══ Supplied data
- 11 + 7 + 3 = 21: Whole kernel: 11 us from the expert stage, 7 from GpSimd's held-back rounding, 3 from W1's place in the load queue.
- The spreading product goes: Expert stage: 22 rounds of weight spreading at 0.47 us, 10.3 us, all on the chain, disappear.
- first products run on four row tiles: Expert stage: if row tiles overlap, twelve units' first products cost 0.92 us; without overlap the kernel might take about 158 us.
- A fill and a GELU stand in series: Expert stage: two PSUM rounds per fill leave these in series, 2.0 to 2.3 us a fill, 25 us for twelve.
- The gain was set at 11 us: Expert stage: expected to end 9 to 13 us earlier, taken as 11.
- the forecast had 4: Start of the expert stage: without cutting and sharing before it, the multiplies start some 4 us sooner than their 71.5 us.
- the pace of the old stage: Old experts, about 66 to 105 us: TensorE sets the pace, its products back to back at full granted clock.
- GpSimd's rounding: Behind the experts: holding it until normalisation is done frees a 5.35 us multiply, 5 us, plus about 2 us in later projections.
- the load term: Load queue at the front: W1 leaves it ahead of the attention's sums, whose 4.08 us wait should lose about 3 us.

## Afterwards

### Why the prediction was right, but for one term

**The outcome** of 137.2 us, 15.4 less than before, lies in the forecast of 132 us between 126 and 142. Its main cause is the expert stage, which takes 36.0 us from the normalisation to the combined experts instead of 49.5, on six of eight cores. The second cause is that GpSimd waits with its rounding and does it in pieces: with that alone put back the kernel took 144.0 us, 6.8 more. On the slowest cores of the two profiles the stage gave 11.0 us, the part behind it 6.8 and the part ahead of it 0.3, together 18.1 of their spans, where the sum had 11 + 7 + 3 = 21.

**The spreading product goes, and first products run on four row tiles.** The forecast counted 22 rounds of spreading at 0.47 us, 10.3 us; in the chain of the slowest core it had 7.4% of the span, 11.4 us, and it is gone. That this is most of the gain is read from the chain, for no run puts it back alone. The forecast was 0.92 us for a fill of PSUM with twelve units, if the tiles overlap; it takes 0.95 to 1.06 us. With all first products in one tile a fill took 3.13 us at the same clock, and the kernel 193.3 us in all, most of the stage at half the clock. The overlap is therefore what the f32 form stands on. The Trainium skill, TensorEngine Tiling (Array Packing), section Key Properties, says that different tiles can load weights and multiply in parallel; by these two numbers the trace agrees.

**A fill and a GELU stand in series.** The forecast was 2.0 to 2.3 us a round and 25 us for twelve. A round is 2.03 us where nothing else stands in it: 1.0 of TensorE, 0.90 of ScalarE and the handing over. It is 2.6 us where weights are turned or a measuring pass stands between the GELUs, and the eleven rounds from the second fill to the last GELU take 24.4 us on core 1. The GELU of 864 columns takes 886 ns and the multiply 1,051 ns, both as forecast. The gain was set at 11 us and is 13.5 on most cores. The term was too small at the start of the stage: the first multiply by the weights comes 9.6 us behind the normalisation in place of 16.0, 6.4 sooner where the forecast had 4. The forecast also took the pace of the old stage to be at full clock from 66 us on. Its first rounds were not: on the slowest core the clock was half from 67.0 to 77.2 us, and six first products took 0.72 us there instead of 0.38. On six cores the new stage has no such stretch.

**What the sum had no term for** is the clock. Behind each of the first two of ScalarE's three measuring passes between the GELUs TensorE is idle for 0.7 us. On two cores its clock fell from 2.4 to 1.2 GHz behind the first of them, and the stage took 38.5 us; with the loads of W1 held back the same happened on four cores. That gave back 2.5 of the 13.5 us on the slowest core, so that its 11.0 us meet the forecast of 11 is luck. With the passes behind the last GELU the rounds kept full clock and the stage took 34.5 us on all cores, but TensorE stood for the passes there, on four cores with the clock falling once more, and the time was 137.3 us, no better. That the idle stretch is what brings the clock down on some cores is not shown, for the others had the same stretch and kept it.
════
══ Supplied data
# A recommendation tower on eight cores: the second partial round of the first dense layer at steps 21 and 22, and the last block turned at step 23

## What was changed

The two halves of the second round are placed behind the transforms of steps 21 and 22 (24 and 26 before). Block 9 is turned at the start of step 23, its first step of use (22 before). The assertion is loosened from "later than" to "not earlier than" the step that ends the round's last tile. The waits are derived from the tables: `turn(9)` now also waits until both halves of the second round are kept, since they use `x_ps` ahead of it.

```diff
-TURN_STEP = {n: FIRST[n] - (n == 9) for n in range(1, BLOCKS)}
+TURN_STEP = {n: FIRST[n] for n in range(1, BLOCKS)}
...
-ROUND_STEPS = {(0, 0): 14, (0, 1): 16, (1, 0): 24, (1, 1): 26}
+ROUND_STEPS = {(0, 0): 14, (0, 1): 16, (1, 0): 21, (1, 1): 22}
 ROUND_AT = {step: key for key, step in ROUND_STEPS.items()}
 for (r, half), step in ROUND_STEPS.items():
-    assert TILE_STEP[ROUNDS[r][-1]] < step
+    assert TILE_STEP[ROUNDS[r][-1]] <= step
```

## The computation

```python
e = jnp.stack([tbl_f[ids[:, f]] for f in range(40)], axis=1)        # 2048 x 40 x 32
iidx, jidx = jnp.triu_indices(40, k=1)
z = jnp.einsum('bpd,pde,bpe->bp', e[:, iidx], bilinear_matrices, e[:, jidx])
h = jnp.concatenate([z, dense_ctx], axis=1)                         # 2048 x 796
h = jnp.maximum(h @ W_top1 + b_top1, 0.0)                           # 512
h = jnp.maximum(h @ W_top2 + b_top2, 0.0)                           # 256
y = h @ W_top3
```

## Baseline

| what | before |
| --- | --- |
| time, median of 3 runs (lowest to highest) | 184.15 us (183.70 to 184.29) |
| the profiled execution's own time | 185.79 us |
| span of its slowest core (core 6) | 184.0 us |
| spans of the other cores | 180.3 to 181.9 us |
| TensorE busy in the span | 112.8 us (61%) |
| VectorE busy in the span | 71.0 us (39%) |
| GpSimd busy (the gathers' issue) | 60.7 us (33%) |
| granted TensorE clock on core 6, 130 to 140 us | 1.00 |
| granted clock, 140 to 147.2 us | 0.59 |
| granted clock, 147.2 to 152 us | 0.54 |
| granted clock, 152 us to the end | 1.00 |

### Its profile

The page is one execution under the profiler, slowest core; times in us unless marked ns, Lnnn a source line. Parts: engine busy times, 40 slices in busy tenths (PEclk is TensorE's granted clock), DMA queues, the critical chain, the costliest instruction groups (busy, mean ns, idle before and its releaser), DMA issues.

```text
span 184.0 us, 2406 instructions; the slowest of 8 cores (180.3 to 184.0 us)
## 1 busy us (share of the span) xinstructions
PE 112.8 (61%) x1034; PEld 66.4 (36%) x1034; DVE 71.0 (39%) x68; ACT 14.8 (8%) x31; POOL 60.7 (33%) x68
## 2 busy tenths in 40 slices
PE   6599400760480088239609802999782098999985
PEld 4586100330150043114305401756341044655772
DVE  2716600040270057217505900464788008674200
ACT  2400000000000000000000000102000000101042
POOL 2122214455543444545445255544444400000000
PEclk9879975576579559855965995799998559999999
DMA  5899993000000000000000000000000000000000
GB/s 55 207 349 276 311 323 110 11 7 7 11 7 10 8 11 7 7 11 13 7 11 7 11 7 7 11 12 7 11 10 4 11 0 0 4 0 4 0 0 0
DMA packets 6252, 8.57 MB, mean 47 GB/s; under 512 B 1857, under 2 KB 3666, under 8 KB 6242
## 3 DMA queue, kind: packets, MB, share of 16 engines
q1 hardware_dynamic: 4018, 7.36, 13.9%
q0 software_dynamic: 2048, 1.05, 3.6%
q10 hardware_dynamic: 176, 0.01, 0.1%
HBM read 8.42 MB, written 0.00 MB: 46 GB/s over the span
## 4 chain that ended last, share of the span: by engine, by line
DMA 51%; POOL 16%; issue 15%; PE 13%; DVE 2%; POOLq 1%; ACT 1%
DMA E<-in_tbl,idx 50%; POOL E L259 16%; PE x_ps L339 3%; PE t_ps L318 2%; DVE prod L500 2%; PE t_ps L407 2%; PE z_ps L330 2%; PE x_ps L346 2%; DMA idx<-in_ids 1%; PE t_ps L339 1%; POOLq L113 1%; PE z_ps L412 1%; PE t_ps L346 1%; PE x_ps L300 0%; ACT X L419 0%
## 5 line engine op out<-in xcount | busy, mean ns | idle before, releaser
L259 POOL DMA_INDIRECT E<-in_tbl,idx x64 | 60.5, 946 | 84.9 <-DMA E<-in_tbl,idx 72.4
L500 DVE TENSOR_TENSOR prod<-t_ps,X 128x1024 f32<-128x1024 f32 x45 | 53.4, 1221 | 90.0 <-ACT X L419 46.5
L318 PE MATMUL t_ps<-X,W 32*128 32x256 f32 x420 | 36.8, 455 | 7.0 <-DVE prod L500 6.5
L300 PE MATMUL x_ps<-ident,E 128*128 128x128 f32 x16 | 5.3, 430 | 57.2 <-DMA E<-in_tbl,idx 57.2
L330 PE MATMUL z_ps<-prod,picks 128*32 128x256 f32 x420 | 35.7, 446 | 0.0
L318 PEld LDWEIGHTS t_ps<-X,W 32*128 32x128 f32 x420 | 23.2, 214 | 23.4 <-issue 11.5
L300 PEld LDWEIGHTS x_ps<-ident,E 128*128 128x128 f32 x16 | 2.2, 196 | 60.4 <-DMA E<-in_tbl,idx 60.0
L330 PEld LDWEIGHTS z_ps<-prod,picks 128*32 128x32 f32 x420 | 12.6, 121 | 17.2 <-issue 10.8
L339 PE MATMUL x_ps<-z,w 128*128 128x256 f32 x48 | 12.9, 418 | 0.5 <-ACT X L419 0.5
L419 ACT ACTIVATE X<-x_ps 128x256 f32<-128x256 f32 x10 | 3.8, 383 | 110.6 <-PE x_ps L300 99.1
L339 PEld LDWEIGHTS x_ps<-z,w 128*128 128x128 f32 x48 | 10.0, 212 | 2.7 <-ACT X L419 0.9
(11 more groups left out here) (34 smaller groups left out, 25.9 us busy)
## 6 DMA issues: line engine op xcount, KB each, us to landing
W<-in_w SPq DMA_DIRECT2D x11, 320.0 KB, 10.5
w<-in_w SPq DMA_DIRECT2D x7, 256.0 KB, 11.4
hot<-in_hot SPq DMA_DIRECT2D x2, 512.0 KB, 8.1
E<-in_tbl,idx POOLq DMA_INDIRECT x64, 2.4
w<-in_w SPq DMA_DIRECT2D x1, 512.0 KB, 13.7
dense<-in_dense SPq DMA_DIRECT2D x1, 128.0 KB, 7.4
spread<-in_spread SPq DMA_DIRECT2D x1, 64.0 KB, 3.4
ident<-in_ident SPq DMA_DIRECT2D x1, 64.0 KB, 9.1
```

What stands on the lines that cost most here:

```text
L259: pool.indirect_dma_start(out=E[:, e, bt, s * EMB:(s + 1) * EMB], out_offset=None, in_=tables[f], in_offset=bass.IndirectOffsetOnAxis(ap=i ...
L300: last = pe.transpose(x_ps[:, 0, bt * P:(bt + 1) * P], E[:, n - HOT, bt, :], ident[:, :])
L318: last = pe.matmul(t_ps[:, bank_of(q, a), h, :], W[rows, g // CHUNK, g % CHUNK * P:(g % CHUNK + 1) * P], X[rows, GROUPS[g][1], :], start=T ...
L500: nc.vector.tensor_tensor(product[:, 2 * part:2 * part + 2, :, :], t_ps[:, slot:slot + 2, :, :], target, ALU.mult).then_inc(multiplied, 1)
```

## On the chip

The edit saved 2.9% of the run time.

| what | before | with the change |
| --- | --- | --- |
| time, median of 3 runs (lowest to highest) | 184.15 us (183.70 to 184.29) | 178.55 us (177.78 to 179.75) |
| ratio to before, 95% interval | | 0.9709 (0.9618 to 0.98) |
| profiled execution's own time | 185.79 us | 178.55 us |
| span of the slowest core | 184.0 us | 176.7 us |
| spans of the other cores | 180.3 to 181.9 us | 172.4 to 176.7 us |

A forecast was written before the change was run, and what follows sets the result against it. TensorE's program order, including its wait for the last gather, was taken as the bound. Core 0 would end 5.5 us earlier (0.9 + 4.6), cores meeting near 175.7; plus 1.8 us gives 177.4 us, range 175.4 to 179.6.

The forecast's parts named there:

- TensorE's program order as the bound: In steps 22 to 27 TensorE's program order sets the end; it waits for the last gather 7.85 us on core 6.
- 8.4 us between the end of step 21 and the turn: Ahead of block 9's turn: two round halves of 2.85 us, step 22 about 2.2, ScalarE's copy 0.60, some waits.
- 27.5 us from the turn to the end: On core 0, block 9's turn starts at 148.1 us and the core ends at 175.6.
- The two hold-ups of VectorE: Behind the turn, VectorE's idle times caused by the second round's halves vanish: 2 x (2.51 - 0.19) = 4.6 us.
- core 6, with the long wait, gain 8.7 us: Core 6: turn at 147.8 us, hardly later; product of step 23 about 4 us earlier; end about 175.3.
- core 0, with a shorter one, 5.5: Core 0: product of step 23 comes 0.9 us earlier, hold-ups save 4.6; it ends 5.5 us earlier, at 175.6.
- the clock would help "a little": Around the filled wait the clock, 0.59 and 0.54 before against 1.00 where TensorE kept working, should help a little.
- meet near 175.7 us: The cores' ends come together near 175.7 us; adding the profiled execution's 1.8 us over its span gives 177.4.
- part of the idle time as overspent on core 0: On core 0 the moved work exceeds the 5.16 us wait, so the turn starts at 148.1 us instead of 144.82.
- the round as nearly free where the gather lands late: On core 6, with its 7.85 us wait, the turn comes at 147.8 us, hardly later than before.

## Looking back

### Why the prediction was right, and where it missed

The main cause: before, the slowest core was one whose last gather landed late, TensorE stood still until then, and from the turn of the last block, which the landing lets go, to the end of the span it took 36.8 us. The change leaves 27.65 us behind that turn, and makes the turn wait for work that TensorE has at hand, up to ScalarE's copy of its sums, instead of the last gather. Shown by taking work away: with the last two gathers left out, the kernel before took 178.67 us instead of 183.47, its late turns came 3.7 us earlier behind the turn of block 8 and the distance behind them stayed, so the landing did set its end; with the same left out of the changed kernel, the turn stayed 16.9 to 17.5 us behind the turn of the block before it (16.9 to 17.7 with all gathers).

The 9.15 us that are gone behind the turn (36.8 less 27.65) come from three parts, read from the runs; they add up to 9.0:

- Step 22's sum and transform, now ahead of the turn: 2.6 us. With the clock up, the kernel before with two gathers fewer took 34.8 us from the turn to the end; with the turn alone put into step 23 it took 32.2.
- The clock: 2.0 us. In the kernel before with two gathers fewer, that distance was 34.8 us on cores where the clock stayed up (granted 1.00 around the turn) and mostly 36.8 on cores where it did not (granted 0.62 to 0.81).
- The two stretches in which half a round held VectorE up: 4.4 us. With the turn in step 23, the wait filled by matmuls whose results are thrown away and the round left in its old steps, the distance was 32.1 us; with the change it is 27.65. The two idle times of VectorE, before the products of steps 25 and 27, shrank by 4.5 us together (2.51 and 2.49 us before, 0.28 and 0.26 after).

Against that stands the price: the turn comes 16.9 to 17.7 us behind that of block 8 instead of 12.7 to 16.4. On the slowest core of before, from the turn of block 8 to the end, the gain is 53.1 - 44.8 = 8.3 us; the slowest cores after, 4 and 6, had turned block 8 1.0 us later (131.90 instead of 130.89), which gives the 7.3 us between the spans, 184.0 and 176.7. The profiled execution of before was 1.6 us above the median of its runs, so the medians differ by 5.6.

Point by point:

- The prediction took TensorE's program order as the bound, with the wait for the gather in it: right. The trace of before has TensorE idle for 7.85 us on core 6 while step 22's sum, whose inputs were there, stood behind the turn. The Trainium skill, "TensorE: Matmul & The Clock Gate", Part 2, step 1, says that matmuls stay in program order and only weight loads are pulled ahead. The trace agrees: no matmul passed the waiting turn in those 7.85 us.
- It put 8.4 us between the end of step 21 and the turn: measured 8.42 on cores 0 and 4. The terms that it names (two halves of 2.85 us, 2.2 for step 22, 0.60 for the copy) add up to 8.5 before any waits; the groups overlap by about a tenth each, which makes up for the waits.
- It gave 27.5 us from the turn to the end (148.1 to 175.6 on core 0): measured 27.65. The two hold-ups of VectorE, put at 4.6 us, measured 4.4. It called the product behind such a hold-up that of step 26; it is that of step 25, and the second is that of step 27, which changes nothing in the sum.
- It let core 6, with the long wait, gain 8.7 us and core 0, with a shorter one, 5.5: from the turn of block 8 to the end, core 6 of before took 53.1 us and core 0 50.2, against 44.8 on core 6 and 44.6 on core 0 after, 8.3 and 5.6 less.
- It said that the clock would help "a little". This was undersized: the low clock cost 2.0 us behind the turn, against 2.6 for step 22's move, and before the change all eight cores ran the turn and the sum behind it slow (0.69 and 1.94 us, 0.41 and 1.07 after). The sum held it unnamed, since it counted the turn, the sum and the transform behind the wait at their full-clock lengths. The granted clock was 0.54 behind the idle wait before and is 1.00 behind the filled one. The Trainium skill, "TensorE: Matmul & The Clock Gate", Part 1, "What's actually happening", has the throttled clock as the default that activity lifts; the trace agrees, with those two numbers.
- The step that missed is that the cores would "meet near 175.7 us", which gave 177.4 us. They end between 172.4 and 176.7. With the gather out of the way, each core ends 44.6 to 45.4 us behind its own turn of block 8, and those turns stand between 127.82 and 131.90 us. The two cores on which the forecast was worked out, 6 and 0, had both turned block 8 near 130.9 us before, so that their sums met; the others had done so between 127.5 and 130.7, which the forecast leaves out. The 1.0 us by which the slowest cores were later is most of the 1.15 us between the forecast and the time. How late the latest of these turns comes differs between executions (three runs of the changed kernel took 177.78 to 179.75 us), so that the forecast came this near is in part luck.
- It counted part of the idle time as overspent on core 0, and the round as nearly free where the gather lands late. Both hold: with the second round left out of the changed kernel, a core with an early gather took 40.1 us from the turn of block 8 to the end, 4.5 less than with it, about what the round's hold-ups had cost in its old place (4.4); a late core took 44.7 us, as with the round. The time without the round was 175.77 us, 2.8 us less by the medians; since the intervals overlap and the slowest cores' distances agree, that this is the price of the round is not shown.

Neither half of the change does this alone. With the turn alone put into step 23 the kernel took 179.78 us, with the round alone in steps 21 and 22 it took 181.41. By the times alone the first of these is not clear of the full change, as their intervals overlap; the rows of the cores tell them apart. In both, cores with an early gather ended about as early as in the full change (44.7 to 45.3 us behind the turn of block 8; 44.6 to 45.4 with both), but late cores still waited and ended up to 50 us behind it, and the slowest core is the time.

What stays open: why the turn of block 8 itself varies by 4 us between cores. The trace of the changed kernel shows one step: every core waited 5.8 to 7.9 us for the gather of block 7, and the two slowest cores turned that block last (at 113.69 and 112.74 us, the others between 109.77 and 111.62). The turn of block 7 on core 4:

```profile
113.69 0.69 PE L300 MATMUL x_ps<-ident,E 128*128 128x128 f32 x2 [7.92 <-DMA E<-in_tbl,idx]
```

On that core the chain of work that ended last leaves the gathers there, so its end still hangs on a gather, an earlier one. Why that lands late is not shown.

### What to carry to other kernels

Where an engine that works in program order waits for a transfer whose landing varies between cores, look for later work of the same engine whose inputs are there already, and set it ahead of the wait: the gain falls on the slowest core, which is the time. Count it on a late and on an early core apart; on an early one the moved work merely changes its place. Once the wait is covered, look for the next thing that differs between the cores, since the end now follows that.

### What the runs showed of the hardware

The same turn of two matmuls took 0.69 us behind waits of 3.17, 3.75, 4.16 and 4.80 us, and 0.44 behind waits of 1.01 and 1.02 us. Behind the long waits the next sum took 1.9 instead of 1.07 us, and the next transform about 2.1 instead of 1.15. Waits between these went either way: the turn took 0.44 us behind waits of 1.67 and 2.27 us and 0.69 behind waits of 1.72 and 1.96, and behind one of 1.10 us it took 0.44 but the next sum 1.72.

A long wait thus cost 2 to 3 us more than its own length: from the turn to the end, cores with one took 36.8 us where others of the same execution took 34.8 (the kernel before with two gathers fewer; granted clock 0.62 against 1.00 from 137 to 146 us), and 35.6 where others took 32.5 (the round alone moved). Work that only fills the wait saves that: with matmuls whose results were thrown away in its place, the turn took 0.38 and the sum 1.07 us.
════
══ Supplied data
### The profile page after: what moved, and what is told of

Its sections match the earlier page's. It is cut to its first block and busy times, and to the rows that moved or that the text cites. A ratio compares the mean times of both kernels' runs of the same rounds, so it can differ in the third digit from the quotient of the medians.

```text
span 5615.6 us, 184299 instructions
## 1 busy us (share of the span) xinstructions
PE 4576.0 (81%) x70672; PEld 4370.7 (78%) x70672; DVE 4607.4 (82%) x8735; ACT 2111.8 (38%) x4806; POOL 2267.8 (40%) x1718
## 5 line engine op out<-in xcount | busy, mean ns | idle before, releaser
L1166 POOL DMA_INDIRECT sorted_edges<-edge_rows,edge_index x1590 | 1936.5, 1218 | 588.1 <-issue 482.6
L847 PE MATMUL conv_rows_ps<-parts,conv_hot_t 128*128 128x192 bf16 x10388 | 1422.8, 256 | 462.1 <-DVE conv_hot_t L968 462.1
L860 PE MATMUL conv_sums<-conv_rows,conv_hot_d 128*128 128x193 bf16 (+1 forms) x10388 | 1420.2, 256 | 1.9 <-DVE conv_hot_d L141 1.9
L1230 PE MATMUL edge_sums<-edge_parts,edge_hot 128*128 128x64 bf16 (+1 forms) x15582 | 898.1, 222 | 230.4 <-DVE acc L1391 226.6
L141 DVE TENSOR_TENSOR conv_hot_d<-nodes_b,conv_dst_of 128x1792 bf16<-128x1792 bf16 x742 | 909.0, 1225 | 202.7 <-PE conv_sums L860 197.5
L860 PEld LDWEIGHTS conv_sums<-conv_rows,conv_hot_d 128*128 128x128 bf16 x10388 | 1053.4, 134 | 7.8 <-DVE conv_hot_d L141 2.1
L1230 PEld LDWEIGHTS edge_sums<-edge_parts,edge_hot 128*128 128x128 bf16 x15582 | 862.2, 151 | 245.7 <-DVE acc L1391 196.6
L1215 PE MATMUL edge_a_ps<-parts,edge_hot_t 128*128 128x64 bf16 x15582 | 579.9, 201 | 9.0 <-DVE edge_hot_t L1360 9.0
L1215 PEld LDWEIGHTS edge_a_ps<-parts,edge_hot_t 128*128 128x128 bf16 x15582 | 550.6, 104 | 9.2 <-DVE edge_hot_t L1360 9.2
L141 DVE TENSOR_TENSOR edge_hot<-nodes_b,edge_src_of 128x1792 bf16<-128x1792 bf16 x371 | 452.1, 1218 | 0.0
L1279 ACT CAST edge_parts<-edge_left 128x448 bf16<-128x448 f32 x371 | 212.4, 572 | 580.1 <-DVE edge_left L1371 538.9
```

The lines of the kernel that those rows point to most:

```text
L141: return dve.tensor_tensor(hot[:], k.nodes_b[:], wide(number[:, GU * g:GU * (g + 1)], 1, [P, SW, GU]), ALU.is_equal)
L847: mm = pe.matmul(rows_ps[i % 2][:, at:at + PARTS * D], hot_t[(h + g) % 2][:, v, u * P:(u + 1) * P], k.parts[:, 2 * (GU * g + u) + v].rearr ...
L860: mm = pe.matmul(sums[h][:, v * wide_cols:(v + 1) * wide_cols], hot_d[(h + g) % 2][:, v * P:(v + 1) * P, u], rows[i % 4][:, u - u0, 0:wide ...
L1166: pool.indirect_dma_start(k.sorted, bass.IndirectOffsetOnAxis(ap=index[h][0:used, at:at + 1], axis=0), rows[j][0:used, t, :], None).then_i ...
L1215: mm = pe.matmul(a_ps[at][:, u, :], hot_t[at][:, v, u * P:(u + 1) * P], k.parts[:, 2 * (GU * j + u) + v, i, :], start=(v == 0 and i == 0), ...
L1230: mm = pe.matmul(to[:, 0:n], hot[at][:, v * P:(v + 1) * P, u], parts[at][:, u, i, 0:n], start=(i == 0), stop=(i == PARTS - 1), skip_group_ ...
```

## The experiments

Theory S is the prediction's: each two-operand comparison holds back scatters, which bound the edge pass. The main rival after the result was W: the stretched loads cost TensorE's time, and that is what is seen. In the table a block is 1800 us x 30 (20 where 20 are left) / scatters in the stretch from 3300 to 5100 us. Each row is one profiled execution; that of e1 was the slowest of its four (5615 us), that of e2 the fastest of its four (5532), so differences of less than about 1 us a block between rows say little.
════
Give back exactly the lines above starting at the line where "- 8.4 us between" appears and ending at the line where "- The two hold-ups" appears, both included, with no other lines.

- 8.4 us between the end of step 21 and the turn: Ahead of block 9's turn: two round halves of 2.85 us, step 22 about 2.2, ScalarE's copy 0.60, some waits.
- 27.5 us from the turn to the end: On core 0, block 9's turn starts at 148.1 us and the core ends at 175.6.
- The two hold-ups of VectorE: Behind the turn, VectorE's idle times caused by the second round's halves vanish: 2 x (2.51 - 0.19) = 4.6 us.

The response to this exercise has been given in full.